(2)自然との共生

イ 生物多様性の保全への取組み
 生物多様性の保全のため、各事業の実施に当たってはすぐれた自然環境をできるだけ保全し、環境への影響の回避、軽減、解消に努めている。また、再自然化その他のミティゲーションを積極的に推進しているところである。
主な取組みは次のとおりである。
1) 多自然型川づくり
 国土の保全のために必要とされる治水上の安全性を確保しつつ、多様な河川の環境を保全したり、できるだけ改変しないようにし、また、改変する場合でも最低限の改変にとどめるとともに、良好な自然環境の復元が可能となるように川づくりを行う。
2) 魚がのぼりやすい川づくり
 豊かな水域環境の創出をより積極的に推進するため、地域のシンボル的河川について堰、床止め等の河川を横断する施設の改良や魚道の設置及び魚道流量の確保等を実施し、魚類等の遡上環境を改善する。
3) 河川水辺の国勢調査
 定期的、継続的、統一的な河川環境に関する基礎情報の収集整備を目的として、河川に生息する生物の調査、河川空間の利用実態調査等を行う。
4) 自然との調和に配慮した道路整備
 道路事業の計画、設計段階から、貴重な自然環境のある場所はできるだけ回避し、回避できない場合は、影響の最小化や代替措置を講じることを基本として、環境の保全・回復を図る。
5) 環境ふれあい公園の整備
 地域ブロックの核となる国営公園や都道府県、政令指定都市等の大規模公園等において、地域の環境活動や指導者の育成に対応するため、雑木林や野草園、野生生物の生息地等となる池や流れ、小動物観察のための自然生態園や野鳥観察所、セミナーハウス、体験学習施設などの施設を総合的に整備する。
6) 都市林の整備
 市街地及びその周辺部においてまとまった面積を有する樹林地等を、主として動植物の生息地又は生育地の保護を目的とする都市公園として位置づけ、その自然的環境の保護、保全、復元を図れるよう十分に配慮し、必要に応じて自然観察、散策等の利用のための施設を配置する。
7) 生態系保全ネットワーク
 快適な生活環境の形成、多様な生物の生息・生育が可能な自然環境の確保を図り、生態系の保全のための環境整備を総合的に行う地域を対象として、関連事業と連携し、関係省庁とも調整を図りながら、重点的な事業の展開を図る。
8) 調査・研究等
 生物の多様な生息・生育環境の保全・創出を図るため、様々な調査・研究等を実施している。
・河川と生物との関わりに関する調査研究の推進
 多摩川等において河川環境に関わる学術的研究を総合的に進めるため、同一地点において長期にわたり系統的、時系列的なモニタリングを実施し、生物の生息空間の類型化やその変動等を解明する河川生態学術研究を行う。
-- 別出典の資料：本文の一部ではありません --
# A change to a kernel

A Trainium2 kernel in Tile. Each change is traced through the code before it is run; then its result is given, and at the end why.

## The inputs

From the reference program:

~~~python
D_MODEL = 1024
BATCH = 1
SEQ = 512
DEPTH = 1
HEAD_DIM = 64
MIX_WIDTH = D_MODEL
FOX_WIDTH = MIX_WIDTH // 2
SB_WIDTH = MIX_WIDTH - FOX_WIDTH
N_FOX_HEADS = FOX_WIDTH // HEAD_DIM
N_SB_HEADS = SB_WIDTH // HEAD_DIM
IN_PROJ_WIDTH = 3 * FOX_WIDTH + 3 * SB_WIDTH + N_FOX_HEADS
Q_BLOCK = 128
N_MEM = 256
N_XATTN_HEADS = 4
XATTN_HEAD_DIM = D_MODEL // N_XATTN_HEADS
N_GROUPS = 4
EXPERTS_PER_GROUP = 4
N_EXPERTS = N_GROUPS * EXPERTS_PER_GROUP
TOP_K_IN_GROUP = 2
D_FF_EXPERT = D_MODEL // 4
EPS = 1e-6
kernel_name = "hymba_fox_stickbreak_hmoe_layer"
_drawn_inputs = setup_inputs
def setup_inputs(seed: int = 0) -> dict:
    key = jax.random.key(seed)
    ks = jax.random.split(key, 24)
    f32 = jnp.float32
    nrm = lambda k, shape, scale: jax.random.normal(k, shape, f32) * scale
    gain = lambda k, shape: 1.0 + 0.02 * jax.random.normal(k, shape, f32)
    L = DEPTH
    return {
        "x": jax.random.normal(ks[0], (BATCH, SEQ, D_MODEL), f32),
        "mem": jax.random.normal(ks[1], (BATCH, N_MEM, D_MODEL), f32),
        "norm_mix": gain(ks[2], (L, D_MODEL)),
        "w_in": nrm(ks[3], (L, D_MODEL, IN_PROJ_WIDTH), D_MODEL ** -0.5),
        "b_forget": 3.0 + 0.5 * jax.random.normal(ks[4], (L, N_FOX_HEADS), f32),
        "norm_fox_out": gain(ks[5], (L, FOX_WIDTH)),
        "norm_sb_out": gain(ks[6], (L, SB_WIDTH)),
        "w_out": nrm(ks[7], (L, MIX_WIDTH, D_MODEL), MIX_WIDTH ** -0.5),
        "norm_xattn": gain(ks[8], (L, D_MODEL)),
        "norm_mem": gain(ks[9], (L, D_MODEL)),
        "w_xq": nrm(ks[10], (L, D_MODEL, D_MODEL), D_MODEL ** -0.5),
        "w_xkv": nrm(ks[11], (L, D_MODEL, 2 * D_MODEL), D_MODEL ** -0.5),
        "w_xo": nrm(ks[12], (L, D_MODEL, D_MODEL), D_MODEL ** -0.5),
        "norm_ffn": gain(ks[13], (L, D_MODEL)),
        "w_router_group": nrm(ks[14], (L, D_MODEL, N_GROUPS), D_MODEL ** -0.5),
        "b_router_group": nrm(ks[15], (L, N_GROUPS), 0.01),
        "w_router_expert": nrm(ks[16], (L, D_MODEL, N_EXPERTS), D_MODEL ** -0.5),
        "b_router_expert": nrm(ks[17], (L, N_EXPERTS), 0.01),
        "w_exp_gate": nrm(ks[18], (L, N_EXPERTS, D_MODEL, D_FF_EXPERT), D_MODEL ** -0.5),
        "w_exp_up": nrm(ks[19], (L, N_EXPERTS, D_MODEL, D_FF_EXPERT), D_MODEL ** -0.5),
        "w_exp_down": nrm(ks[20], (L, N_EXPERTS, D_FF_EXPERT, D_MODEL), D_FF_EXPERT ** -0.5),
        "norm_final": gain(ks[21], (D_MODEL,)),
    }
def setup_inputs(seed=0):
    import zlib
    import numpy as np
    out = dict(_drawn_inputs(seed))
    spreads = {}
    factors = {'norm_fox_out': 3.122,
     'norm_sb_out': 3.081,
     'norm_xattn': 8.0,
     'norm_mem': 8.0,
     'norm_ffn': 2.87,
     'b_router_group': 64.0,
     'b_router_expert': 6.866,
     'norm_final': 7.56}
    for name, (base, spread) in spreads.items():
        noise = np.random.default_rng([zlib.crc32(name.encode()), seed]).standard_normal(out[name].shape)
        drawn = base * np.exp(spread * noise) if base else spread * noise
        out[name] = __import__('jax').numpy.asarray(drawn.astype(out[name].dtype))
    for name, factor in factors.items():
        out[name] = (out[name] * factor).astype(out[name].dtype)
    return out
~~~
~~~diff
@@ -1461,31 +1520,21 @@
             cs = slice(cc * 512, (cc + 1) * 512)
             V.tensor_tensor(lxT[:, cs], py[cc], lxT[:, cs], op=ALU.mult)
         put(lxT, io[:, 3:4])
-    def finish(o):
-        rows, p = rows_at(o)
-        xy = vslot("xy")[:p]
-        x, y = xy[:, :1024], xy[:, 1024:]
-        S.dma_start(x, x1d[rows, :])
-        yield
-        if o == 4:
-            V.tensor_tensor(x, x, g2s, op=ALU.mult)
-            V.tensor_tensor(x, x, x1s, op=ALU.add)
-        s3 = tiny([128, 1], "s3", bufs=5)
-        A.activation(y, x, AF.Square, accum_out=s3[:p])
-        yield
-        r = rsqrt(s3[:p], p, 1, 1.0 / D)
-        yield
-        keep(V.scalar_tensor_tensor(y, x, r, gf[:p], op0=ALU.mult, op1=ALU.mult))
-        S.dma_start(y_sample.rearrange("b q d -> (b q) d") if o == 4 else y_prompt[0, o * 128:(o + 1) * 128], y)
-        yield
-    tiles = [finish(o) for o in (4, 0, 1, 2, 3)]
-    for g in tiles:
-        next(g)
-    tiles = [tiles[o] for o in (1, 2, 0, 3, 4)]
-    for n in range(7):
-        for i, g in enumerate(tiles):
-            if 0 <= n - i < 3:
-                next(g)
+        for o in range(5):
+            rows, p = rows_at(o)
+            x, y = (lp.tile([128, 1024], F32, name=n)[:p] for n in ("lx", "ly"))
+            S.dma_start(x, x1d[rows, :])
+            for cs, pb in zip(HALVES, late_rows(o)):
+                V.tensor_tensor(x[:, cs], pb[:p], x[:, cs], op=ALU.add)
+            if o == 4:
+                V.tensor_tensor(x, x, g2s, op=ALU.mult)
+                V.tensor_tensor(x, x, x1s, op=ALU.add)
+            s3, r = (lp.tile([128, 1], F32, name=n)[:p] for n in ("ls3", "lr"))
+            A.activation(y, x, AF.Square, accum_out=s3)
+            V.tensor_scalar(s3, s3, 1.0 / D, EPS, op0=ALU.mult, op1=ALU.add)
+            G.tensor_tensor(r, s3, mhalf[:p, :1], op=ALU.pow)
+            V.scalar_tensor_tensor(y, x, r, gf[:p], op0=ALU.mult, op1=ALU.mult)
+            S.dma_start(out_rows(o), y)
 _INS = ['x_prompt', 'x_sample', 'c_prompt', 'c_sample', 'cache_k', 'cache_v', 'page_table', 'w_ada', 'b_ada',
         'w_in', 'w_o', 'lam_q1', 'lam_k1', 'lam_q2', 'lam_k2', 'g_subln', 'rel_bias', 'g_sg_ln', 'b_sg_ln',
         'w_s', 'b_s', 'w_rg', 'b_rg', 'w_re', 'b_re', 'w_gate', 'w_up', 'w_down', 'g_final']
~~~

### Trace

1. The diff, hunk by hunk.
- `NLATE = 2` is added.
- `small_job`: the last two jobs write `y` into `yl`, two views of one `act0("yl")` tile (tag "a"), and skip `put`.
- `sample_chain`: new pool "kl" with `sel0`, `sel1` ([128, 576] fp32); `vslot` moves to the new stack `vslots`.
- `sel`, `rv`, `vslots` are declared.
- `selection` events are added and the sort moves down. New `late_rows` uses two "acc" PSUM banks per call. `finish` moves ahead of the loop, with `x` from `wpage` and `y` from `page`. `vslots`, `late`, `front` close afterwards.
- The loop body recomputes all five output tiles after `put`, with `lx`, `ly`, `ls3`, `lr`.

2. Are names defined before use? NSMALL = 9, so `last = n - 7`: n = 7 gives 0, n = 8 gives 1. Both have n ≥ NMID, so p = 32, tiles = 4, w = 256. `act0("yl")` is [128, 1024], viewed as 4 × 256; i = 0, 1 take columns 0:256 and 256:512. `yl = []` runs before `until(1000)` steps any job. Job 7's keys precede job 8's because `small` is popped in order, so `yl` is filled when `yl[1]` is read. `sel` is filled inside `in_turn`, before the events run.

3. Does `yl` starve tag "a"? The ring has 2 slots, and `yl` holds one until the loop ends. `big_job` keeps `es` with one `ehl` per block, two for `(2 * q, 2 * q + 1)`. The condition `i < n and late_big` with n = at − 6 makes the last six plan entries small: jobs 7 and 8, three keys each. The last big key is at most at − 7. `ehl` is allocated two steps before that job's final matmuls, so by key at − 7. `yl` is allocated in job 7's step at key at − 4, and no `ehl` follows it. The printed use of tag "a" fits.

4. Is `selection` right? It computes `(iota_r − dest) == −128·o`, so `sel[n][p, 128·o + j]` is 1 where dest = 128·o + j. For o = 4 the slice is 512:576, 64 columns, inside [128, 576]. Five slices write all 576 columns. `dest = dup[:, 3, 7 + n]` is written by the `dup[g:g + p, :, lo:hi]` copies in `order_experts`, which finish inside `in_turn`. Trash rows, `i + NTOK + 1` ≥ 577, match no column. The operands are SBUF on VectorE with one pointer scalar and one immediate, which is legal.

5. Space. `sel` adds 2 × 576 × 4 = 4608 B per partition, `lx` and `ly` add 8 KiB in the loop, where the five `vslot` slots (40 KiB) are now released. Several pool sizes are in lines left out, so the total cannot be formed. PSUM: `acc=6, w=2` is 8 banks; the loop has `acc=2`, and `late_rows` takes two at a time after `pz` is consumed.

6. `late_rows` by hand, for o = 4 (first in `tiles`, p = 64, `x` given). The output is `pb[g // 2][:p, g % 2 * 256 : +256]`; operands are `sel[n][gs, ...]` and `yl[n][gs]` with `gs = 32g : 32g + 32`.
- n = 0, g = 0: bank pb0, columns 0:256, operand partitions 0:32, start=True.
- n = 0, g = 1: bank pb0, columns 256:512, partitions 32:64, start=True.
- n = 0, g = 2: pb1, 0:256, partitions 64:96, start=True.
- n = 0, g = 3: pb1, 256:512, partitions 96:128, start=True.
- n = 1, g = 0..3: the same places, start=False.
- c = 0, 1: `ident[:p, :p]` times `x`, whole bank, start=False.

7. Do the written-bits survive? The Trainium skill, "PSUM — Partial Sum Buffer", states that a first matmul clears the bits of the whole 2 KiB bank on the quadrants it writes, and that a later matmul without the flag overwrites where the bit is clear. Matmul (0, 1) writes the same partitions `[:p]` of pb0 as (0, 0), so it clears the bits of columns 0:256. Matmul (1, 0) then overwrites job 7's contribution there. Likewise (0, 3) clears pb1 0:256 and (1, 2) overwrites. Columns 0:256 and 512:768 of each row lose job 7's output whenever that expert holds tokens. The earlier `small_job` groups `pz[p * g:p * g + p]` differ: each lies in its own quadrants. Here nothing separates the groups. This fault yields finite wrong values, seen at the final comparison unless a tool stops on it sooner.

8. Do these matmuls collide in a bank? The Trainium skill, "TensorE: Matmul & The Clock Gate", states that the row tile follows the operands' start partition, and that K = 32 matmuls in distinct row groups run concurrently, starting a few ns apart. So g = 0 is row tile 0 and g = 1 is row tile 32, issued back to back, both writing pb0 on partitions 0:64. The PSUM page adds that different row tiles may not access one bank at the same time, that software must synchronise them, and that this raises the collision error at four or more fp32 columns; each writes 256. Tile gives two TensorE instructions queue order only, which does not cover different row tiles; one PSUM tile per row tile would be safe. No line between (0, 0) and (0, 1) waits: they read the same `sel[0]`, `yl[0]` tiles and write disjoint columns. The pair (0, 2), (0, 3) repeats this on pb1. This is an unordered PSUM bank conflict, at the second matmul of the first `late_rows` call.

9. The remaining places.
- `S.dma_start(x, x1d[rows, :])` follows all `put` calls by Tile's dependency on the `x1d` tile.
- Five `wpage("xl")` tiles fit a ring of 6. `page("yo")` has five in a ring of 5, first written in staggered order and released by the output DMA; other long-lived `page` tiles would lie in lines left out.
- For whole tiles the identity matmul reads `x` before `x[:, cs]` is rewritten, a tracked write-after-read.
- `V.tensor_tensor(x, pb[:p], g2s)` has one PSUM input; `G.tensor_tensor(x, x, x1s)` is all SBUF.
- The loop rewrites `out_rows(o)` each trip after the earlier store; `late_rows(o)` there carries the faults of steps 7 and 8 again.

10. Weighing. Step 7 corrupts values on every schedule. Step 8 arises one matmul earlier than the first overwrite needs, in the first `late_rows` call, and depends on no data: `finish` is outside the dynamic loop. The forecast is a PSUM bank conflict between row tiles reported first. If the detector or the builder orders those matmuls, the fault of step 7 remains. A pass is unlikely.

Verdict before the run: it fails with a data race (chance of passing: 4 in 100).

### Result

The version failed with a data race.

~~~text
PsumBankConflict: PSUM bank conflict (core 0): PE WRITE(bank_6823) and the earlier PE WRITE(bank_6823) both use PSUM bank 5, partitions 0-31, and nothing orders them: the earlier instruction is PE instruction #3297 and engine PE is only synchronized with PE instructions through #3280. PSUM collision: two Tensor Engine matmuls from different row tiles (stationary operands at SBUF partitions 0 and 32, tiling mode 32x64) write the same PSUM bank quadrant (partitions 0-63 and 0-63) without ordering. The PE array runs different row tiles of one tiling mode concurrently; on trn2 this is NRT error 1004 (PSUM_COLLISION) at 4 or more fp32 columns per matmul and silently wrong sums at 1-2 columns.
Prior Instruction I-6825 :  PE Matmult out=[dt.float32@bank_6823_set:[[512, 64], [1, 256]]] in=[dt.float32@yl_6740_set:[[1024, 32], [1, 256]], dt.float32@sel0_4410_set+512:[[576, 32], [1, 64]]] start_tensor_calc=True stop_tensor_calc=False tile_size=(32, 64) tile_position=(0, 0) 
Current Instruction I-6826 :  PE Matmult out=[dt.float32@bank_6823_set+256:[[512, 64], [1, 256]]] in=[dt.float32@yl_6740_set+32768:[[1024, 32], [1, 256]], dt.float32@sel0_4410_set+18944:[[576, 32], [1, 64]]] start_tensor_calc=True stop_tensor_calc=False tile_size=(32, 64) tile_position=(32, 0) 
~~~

 また、木曽川の河川敷に設置された自然共生研究センターにおいて、世界最大級の実験河川・実験池を用いて、河川湖沼の自然環境の保全・復元のための基礎的・応用的研究を行う。
・生態系の保全・生息空間の創造技術の開発
 水域を対象とした生物と環境との関係の把握を基礎として、公共事業が生態系に与える影響を予測する手法を開発するとともに、その影響を可能な限り抑制し、新たな生息空間を創造するための技術開発を行う。
ロ 環境影響評価への対応
 環境影響評価については、従来の環境影響評価実施要綱(昭和59年8月閣議決定)に代わり、平成11年6月に環境影響評価法が全面施行となり、同法に基づき行われているところである。同法においては、調査等の方法について国民意見等を求めるための仕組みの導入、環境保全目標との整合に加え、環境への影響をできる限り回避し、低減する視点の取り入れ等、環境影響評価の内容の一層の充実を図ることとしており、建設省としても、同法に基づき、事業ごとに手続等に係る諸規定等の整備、地方建設局等における実施体制の整備等を図ってきたところであり、今後も、同法の適切かつ円滑な執行を図り、適切な環境影響評価が実施されるよう努めていくこととしている。